Access to Collections
Information about currently received materials as well as most of the library's older collections is available through ILLINET Online (IO), a computerized catalog which provides author, title, subject, and keyword access to the holdings of more than 800 academic and public libraries throughout Illinois.
Professional Services
Librarians are available to present lectures to classes on particular library subjects and Instructional Support Services provides orientation to the library and its many computerized tools as well as instructional evaluation services (optical scanning for examinations, research data, and course and instructor evaluation questionnaires).
Museum
The basic mission of the University Museum, which was founded in 1869, is to collect, preserve, exhibit, and interpret those objects, artifacts, and specimens of southern Illinois and the surrounding region. The museum also has an educational mission offering an undergraduate minor in Museum Studies and a museum administration specialty within the Master of Public Administration program.
Research Development and Administration
The Office of Sponsored Projects Administration (OPSA) works to facilitate and promote research and sponsored project activities on campus. It is the office through which grants and contracts for research, training, and service projects are applied for, negotiated, and accepted.
ORDA notifies faculty and staff of funding opportunities, offers grant proposal development services, processes proposals and awards, and handles award administration matters such as budget revisions and subcontracts. It coordinates internal grant programs that provide resources for faculty and student projects, and it provides technology transfer services and guidance on intellectual property protection. Finally, it plays a key role in formulating and monitoring SIUC policies governing research and sponsored projects.
OPSA's web site and various publications keep faculty and staff informed about research news, grant deadlines, and grant management procedures. Twice a year ORDA publishes Perspectives, a magazine describing some of the research and creative activities at SIUC.
The Office of Research Development and Administration is located in Woody Hall C-206, MC 4709 (618/453-4540).

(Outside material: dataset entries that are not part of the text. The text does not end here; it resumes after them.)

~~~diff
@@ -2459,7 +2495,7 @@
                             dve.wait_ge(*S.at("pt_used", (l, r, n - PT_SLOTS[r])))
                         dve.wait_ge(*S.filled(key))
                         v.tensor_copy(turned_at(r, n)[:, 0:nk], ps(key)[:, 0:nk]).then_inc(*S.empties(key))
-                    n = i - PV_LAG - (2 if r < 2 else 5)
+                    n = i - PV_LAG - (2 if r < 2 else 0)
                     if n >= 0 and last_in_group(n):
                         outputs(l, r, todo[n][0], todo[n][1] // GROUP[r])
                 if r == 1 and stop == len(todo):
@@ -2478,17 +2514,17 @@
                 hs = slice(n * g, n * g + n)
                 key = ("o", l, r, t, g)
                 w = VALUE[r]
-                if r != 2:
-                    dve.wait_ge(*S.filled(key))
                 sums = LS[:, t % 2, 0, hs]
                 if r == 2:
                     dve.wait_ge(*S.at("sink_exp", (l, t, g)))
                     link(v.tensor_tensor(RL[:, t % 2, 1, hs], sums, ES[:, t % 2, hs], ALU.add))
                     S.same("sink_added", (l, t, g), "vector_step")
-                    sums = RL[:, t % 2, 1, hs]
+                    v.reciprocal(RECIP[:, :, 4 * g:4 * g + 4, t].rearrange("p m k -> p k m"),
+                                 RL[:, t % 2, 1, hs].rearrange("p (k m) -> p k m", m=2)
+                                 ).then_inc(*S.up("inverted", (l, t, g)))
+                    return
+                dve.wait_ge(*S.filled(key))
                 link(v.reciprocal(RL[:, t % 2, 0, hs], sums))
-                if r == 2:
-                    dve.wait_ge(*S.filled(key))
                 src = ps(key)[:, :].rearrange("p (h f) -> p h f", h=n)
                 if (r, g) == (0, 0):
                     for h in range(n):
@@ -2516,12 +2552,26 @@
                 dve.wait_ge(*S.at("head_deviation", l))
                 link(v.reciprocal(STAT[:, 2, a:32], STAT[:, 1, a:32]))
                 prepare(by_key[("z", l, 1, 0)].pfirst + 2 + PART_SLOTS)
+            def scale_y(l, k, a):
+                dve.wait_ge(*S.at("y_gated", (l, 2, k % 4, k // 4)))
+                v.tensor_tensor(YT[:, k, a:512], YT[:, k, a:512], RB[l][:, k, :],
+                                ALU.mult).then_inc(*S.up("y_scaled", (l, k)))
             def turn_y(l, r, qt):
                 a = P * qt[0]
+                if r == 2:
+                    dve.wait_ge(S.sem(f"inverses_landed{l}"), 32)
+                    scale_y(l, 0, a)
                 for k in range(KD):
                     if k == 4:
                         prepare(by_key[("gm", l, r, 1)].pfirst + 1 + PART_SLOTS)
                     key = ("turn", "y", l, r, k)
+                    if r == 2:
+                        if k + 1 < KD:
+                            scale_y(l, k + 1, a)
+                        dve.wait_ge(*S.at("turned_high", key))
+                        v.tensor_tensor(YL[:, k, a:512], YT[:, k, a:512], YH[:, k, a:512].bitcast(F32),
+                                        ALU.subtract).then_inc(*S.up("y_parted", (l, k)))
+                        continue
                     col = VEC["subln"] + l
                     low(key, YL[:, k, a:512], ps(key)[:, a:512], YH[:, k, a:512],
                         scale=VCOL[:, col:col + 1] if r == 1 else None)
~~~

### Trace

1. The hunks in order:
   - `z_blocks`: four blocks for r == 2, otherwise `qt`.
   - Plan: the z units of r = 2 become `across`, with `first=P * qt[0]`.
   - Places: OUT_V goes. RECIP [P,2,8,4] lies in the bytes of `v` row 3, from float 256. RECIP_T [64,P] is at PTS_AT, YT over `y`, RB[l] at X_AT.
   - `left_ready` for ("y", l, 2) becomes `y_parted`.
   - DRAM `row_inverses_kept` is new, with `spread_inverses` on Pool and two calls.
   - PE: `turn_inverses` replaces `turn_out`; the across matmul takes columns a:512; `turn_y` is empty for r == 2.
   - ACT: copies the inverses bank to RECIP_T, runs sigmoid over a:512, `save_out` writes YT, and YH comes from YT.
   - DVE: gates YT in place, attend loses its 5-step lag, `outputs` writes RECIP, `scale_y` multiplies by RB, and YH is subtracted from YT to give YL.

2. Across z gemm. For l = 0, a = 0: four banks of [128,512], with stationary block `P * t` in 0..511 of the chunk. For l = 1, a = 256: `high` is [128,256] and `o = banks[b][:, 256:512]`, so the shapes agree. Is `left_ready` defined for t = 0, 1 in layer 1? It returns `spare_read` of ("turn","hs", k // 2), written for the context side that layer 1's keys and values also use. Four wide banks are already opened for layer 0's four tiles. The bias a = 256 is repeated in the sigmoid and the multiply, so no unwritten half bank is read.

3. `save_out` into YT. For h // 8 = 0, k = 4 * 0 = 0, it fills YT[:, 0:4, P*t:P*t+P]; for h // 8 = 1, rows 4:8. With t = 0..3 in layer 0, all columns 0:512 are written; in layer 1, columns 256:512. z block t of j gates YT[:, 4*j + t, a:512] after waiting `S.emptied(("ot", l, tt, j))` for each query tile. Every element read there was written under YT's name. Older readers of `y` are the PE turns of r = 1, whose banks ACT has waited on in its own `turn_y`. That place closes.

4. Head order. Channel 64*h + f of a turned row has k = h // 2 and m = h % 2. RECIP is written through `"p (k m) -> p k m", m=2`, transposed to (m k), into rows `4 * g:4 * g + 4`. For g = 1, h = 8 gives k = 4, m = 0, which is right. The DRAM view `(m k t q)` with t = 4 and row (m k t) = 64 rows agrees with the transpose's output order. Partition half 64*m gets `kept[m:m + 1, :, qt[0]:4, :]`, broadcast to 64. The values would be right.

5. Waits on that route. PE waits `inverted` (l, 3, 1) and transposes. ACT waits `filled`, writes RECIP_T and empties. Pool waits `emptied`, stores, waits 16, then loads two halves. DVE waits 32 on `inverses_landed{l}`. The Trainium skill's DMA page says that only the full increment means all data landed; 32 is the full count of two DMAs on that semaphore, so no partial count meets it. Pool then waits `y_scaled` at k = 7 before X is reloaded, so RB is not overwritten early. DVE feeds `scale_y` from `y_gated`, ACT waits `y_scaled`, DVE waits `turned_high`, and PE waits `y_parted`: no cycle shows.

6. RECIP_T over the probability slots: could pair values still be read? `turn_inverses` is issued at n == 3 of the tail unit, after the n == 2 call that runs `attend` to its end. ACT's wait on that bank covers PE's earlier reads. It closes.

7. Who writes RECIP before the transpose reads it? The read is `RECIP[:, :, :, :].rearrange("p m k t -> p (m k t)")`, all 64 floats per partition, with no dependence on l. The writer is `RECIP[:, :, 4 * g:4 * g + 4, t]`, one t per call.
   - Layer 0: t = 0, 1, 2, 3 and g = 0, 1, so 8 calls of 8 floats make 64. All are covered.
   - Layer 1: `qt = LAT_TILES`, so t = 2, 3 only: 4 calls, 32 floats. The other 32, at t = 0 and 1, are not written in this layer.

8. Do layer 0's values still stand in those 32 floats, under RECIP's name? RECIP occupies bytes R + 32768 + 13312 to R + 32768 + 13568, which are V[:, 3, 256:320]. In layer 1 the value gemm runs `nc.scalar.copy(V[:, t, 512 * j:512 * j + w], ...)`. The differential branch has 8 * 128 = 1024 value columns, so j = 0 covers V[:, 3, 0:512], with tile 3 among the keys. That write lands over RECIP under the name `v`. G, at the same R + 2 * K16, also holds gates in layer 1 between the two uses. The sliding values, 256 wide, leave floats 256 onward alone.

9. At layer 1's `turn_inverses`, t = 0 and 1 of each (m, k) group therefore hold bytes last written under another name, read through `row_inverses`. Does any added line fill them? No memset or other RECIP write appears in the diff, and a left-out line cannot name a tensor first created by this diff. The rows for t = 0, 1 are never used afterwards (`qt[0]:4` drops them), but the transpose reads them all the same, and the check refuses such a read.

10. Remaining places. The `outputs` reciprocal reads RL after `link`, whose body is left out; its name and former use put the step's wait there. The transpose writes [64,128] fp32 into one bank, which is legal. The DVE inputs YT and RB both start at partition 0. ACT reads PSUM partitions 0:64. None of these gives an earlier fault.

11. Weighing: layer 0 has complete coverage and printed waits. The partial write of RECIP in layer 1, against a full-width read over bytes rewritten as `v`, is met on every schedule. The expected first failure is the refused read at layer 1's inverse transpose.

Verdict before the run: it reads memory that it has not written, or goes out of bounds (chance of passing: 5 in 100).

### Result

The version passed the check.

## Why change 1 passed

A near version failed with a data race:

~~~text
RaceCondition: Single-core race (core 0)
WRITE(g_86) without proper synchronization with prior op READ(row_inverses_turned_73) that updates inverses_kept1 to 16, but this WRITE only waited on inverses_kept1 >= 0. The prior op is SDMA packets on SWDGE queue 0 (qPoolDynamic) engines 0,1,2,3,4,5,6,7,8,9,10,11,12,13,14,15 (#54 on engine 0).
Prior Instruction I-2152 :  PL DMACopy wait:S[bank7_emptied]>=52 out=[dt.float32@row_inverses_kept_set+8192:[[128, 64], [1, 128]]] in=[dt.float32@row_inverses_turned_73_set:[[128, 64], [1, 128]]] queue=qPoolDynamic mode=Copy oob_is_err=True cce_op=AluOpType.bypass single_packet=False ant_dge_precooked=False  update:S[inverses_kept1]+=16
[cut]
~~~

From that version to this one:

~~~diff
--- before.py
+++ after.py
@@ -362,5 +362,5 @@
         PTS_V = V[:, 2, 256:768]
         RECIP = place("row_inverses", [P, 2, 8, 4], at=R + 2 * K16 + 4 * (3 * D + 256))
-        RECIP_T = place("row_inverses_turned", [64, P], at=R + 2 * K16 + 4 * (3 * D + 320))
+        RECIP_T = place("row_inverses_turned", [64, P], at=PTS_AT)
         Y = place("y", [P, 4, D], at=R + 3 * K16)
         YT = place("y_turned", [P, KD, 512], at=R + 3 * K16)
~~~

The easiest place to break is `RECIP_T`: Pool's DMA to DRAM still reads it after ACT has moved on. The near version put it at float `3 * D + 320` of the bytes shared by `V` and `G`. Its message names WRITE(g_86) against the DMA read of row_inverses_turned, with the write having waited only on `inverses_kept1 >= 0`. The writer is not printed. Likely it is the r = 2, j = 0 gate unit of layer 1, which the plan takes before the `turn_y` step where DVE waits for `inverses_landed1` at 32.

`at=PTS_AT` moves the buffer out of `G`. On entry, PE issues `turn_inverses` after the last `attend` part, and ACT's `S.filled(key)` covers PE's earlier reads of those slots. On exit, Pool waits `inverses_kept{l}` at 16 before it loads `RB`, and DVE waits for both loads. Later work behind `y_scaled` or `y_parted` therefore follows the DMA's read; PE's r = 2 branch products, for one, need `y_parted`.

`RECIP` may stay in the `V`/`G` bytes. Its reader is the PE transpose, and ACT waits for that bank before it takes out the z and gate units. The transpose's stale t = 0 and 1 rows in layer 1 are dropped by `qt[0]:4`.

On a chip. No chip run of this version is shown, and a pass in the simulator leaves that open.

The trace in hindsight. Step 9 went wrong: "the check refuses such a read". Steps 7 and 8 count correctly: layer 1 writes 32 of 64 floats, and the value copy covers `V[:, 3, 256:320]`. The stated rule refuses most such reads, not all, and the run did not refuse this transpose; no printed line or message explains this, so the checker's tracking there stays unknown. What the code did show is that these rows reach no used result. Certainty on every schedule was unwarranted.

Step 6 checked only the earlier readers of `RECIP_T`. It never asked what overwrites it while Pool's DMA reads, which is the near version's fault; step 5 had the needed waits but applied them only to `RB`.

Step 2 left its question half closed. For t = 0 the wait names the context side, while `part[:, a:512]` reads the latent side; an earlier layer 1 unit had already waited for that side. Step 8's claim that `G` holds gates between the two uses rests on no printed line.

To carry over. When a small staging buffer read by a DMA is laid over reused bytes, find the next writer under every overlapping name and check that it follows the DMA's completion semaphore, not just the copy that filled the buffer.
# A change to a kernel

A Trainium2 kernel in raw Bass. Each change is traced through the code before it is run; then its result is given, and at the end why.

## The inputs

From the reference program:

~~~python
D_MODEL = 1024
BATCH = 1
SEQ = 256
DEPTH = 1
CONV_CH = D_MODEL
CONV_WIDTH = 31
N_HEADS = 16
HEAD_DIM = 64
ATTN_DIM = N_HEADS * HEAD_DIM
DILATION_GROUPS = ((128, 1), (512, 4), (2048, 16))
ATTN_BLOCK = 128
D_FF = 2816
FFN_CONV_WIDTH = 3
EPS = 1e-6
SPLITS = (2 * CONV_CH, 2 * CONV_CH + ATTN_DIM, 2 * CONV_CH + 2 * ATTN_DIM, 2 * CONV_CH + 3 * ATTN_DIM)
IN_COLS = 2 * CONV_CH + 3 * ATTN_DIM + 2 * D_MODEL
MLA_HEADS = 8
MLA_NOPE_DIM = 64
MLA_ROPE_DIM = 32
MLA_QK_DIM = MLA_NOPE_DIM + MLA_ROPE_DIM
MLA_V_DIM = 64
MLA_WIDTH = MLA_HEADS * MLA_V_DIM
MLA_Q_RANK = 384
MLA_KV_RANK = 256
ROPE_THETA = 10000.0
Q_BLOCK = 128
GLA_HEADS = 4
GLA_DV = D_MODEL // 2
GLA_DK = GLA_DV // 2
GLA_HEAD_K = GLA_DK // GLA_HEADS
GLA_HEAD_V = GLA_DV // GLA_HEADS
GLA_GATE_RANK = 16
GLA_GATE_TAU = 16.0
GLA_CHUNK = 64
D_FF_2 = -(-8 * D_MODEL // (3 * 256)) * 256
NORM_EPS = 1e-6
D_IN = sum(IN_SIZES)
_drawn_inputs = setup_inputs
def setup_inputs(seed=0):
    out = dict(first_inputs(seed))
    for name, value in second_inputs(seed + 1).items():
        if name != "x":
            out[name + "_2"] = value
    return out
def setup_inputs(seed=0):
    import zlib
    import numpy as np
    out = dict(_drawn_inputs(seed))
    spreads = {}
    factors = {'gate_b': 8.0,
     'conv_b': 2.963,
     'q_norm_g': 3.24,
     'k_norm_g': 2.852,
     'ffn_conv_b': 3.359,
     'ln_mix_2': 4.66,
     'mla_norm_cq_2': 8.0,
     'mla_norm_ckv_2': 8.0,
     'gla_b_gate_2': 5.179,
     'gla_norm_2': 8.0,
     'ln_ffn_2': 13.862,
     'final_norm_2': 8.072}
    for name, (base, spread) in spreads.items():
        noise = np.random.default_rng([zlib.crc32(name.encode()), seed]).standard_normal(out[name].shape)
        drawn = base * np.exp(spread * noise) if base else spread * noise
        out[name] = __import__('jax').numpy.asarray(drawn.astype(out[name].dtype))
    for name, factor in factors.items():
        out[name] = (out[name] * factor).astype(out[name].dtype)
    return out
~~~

Touch of Nature Environmental Center
Established in 1949 as a center for outdoor learning, the Touch of Nature Environmental Center is located on a 3100-acre site approximately eight miles southeast of campus. Serving both the university and the public year round, the center provides dining and sleeping facilities capable of accommodating up to 400 people (including those with disabilities) for educational retreats, workshops, seminars, classes, and research projects. Touch of Nature offers programs in environmental education, adventure recreation, executive and staff development, and therapeutic recreation.